Overview / Pattern discovery / Time series motif discovery.

Time series motif discovery.

Time series recurrent patterns discovery.

Introduction

This example uses a dataset from the UCR Time Series Classification/Clustering collectionqtdbsele0606, an excerpt of a two-channel ECG Holter recording. We work with the normalized fragment from points 4779 to 7779 of the heartbeat series.

A single call to SAXFactory.seriesToDiscordsAndMotifs finds motifs and discords with the jMotif library:

public static void main(String[] args) throws Exception {
  Instances tsData = readTSData();
  DiscordsAndMotifs dr = SAXFactory.seriesToDiscordsAndMotifs(
      toDoubleSeries(tsData), windowSize, alphabetSize, 2, 2);
  System.out.println(dr.toString());
}

The current implementation lives in the sax-vsm_classic repository; the original jMotif Google Code project that hosted this walkthrough has been retired.

Applied to the heartbeat segment, the output looks like this:

Motifs, as a list <frequency> [<offset1>,...,<offsetN>], from last to first:
51 at [122, 123, 124, 422, 423, 570, 571, ...
57 at [106, 107, 108, 109, 110, 257, 258, ...

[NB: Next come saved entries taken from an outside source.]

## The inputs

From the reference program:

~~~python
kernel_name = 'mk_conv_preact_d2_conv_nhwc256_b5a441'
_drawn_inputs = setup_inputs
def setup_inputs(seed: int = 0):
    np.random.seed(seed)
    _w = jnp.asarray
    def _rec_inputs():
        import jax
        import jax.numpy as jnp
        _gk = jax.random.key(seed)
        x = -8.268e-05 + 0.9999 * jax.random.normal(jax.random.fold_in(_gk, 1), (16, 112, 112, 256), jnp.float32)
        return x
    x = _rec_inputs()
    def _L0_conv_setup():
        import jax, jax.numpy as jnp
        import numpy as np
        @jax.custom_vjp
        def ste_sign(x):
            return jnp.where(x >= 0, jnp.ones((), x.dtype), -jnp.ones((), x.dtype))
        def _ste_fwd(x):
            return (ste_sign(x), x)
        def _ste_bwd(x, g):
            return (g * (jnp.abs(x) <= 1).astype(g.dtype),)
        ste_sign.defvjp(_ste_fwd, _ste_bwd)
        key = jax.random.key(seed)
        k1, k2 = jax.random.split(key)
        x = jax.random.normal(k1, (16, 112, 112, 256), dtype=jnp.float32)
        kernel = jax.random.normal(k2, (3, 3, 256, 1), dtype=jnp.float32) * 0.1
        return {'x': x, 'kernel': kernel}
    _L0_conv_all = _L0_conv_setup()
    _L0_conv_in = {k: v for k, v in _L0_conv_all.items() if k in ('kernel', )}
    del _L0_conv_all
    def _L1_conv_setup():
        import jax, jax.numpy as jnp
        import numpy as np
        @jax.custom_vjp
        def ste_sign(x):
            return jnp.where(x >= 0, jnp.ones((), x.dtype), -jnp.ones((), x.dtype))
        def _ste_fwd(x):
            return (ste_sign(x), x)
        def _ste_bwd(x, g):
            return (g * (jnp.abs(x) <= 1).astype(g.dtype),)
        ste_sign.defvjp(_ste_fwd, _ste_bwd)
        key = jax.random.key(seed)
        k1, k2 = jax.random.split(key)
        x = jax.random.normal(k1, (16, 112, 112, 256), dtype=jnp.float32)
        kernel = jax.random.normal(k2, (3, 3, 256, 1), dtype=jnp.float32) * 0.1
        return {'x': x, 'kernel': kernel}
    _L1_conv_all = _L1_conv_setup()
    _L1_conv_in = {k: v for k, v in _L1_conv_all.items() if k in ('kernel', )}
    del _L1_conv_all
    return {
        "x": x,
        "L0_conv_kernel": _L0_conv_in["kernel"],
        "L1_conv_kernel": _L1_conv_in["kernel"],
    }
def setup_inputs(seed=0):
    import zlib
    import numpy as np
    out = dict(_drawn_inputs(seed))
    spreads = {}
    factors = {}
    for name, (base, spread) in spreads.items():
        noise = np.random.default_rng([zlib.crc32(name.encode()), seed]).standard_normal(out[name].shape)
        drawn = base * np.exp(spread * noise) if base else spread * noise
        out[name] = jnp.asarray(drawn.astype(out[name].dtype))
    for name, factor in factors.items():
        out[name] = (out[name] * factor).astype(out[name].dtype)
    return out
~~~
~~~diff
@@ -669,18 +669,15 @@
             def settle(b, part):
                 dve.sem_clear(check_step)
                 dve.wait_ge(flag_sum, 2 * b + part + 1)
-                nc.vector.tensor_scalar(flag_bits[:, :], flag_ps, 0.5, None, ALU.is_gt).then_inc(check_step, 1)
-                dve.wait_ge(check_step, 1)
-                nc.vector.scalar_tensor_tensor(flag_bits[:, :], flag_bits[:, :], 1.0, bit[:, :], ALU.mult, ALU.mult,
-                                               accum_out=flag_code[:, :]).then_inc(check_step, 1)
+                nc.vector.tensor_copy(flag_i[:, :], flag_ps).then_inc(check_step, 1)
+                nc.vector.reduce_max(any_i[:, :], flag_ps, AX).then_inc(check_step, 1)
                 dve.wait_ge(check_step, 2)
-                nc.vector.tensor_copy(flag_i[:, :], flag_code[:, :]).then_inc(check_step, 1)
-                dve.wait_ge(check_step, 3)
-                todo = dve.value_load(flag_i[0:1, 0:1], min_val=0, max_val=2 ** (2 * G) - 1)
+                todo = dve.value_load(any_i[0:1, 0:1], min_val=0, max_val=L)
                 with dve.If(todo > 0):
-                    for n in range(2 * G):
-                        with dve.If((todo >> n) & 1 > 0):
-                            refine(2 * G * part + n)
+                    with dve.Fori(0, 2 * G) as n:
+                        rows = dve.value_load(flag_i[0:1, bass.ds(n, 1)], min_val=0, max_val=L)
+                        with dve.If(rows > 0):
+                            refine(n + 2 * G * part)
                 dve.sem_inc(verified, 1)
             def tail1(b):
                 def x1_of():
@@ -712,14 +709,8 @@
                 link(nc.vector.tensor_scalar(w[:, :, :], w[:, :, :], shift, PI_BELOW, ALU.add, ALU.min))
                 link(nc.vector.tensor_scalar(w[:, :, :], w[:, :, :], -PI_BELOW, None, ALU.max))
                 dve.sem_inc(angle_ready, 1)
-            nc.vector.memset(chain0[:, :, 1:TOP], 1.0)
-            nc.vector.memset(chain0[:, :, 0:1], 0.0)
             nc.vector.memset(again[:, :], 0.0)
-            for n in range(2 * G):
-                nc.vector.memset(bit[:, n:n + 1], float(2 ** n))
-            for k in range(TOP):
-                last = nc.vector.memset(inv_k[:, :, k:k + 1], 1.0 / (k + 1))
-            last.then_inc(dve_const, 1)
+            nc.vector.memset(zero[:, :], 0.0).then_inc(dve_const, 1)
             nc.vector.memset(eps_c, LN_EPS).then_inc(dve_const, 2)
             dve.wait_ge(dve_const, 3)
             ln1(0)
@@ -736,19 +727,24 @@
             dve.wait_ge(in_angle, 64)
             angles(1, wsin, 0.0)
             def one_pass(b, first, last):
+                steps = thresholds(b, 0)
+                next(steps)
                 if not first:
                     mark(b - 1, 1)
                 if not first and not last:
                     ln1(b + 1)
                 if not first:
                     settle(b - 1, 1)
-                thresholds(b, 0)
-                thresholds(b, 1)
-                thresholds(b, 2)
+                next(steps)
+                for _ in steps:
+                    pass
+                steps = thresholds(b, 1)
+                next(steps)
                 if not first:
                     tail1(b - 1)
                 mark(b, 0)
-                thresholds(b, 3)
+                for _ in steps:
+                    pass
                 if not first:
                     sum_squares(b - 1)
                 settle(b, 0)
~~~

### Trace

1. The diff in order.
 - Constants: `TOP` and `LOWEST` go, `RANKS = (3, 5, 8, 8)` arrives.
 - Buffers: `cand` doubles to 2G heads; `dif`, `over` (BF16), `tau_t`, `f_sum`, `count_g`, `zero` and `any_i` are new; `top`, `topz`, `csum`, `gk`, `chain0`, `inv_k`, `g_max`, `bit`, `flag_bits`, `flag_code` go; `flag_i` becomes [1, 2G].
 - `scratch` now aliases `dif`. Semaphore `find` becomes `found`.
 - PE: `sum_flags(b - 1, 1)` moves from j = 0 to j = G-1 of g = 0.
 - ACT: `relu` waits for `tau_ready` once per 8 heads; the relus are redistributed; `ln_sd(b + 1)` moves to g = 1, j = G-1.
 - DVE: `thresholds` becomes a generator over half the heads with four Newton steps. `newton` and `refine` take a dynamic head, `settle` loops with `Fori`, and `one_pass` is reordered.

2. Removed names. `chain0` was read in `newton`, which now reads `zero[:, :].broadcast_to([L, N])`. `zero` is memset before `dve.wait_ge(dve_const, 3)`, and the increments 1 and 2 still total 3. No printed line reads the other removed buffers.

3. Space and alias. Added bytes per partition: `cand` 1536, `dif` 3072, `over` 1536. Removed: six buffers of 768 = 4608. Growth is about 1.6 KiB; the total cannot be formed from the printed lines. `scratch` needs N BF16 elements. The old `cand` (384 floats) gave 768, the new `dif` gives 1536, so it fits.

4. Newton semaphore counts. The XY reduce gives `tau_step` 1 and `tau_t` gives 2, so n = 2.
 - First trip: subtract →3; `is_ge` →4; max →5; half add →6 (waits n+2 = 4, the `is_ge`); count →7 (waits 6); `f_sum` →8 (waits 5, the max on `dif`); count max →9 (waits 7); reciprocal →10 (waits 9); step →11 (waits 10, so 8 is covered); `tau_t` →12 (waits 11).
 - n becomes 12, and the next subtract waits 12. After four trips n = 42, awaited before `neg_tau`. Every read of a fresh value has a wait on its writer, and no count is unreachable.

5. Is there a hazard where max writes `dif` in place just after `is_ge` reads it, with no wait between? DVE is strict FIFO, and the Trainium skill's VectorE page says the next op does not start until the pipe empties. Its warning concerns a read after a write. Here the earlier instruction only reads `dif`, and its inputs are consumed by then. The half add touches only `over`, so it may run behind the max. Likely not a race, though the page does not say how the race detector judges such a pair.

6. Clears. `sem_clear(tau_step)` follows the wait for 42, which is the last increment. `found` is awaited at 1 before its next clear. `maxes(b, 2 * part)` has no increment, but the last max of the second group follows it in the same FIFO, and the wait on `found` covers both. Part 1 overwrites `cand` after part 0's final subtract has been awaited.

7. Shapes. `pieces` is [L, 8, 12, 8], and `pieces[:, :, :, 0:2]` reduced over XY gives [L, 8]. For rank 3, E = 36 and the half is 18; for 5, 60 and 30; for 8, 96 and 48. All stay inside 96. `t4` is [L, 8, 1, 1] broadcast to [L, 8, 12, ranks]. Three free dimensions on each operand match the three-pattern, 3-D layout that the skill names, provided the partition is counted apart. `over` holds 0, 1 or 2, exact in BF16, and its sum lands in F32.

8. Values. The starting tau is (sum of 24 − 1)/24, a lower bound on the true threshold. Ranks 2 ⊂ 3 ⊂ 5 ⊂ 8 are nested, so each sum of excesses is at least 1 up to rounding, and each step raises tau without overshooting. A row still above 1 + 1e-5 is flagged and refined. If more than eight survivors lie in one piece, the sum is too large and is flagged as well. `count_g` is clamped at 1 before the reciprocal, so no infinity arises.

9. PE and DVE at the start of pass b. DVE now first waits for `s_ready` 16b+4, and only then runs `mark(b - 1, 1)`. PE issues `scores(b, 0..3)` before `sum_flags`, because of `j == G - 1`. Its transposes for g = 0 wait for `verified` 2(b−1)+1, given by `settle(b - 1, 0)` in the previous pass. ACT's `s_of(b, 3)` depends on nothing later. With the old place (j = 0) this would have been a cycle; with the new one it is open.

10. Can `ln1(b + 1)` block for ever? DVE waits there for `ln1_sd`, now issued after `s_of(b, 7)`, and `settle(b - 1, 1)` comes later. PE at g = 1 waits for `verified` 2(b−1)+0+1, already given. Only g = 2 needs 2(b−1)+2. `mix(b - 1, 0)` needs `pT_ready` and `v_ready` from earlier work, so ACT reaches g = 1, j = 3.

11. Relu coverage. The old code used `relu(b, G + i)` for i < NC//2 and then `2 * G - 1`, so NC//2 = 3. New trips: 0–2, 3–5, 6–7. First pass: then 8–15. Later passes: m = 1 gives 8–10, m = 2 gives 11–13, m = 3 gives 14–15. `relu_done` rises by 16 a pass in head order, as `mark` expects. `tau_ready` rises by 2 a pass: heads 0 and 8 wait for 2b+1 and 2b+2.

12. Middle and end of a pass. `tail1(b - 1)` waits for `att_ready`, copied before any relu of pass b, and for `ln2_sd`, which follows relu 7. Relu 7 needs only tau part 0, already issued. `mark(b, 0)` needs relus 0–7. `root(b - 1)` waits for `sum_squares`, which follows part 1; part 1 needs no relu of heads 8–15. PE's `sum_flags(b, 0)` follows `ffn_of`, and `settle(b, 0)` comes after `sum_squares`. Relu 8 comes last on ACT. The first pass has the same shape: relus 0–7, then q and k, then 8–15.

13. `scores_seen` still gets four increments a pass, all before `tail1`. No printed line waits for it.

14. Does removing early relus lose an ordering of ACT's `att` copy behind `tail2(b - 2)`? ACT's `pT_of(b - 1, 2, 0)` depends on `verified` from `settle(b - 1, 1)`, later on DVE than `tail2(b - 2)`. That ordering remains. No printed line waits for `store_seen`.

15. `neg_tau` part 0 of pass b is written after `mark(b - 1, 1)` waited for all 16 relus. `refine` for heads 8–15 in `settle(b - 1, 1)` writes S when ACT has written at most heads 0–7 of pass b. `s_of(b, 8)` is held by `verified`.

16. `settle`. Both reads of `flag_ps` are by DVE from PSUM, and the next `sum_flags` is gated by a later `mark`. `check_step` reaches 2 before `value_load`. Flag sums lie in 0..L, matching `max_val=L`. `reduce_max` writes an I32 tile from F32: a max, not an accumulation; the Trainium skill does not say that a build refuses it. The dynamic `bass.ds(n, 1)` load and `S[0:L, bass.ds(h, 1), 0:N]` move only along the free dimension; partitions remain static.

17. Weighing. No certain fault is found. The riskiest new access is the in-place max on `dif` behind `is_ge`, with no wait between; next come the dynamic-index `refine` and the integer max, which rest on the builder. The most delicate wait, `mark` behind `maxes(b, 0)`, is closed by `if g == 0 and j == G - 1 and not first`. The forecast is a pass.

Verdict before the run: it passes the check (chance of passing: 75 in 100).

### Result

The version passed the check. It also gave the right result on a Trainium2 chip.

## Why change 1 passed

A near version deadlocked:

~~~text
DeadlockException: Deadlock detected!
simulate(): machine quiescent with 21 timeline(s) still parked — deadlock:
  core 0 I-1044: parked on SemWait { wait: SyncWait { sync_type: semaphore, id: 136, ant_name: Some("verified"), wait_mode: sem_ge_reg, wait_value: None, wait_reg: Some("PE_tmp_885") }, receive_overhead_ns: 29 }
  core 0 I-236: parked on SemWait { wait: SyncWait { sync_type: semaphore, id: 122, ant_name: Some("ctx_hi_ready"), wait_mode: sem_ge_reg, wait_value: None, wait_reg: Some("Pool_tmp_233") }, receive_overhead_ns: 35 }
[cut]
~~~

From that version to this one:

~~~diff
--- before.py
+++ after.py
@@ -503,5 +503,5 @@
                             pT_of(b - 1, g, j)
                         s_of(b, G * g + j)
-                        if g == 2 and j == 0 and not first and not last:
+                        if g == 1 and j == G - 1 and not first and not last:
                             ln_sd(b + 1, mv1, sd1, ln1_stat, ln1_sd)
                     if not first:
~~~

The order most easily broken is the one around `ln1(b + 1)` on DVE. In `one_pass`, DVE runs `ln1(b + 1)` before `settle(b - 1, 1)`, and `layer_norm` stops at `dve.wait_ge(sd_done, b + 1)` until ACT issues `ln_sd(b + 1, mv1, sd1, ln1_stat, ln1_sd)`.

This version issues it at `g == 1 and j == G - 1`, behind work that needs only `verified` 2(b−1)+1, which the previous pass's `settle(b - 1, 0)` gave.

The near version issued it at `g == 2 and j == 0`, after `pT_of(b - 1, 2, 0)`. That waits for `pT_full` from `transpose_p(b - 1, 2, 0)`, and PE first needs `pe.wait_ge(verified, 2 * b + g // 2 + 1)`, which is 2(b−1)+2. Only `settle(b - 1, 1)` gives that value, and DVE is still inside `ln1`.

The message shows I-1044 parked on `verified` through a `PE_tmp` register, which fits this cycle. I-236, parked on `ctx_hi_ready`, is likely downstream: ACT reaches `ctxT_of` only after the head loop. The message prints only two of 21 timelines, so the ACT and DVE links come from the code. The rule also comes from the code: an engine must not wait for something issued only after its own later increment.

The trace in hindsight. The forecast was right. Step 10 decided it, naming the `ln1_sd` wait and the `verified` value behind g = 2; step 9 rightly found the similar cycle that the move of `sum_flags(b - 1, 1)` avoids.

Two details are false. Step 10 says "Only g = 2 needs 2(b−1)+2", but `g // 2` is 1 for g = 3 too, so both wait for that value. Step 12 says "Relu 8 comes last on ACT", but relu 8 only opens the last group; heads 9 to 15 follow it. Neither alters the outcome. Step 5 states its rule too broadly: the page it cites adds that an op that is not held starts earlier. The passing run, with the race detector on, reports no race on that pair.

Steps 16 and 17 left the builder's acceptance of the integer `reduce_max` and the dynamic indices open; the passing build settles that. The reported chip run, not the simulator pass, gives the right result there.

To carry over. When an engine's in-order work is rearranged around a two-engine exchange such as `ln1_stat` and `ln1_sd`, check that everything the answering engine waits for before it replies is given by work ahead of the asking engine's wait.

Discords, as a list <distance> <offset>, from last to first:
4.214421668509215 at 2305
6.7017497715148995 at 2019

This reports two top motifs and two top discords. The first motif occurs 57 times at [106, 107, 108, 109, 110, 257, 258, ...]. Note that the method reports every occurrence, so neighboring offsets such as 106, 107, 108, 109, 110 describe the same recurring pattern under a sliding window — you will usually want to collapse each run to its first offset. The strongest discord (distance 6.70 at offset 2019) marks the most unusual subsequence in the recording.